> [WORK REQUEST]:
Report each line of the records below that holds the word "tied".

Records from a dataset
======

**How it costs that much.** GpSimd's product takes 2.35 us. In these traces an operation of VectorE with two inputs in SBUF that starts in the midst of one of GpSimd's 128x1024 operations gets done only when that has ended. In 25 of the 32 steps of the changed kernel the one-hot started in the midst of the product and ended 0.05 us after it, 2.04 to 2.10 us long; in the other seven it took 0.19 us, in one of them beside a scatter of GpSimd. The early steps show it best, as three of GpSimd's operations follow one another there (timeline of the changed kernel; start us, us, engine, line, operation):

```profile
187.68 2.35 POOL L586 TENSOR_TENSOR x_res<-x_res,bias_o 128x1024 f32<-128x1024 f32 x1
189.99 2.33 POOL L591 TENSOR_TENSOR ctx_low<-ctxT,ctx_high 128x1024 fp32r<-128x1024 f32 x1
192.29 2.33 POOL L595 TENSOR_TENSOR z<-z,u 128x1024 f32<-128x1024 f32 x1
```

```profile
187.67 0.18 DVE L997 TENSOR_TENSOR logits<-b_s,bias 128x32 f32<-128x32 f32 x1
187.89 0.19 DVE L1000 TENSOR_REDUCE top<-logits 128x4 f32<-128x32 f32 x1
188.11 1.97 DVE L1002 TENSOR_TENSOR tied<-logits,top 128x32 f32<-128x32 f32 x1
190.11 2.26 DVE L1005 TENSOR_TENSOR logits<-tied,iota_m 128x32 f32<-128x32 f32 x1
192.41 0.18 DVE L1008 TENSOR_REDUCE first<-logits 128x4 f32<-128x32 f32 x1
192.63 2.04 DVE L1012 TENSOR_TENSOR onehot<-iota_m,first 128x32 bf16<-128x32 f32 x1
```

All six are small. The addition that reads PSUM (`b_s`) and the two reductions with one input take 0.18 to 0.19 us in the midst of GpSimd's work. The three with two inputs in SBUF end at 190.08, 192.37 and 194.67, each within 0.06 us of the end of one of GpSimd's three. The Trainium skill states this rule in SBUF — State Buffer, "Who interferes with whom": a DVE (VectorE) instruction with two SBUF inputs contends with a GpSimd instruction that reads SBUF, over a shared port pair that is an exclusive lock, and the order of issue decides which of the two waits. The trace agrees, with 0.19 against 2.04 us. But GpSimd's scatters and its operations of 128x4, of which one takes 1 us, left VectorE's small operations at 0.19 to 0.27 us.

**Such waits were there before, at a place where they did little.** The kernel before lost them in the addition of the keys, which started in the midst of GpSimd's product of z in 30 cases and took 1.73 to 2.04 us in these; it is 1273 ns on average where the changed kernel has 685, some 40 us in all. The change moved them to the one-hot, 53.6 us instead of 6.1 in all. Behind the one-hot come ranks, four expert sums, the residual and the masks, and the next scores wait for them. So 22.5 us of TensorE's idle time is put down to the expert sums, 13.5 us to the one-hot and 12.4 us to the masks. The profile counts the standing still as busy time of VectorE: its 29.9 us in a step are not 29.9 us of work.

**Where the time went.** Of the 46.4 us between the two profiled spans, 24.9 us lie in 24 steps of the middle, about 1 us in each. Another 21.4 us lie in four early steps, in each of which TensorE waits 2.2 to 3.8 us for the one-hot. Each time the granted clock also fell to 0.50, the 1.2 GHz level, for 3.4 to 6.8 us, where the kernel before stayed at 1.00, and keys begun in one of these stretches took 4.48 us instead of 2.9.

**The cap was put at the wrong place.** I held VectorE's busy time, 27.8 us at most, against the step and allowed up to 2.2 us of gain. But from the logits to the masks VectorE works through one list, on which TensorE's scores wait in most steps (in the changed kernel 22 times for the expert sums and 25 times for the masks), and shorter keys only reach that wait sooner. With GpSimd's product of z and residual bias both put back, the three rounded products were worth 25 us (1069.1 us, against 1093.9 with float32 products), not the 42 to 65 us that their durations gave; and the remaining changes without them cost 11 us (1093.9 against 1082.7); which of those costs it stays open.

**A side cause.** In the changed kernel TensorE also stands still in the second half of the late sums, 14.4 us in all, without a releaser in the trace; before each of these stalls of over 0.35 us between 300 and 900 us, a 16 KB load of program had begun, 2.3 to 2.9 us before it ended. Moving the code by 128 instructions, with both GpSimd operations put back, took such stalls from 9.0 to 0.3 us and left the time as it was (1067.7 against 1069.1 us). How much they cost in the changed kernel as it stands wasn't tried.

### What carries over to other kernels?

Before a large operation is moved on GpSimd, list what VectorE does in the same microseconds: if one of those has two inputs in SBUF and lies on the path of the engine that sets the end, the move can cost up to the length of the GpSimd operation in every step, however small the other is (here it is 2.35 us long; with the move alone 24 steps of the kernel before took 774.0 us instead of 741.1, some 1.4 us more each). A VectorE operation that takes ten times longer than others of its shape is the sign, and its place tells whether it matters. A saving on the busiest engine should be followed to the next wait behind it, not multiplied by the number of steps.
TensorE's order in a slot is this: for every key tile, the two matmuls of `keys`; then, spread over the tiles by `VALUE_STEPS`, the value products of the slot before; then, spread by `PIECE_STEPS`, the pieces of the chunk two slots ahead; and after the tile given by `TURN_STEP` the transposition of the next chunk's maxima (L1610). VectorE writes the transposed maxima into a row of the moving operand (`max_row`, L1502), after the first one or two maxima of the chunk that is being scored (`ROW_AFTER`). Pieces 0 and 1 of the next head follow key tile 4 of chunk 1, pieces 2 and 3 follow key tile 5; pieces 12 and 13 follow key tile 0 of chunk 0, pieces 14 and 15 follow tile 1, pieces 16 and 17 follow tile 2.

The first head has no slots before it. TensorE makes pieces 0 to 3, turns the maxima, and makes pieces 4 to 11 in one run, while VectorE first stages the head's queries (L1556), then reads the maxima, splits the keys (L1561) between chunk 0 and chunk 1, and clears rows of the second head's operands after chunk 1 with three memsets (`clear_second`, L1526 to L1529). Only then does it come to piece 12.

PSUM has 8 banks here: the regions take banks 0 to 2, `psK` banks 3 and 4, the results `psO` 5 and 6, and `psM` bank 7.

======

> [EXERCISE RESULT]:
188.11 1.97 DVE L1002 TENSOR_TENSOR tied<-logits,top 128x32 f32<-128x32 f32 x1
190.11 2.26 DVE L1005 TENSOR_TENSOR logits<-tied,iota_m 128x32 f32<-128x32 f32 x1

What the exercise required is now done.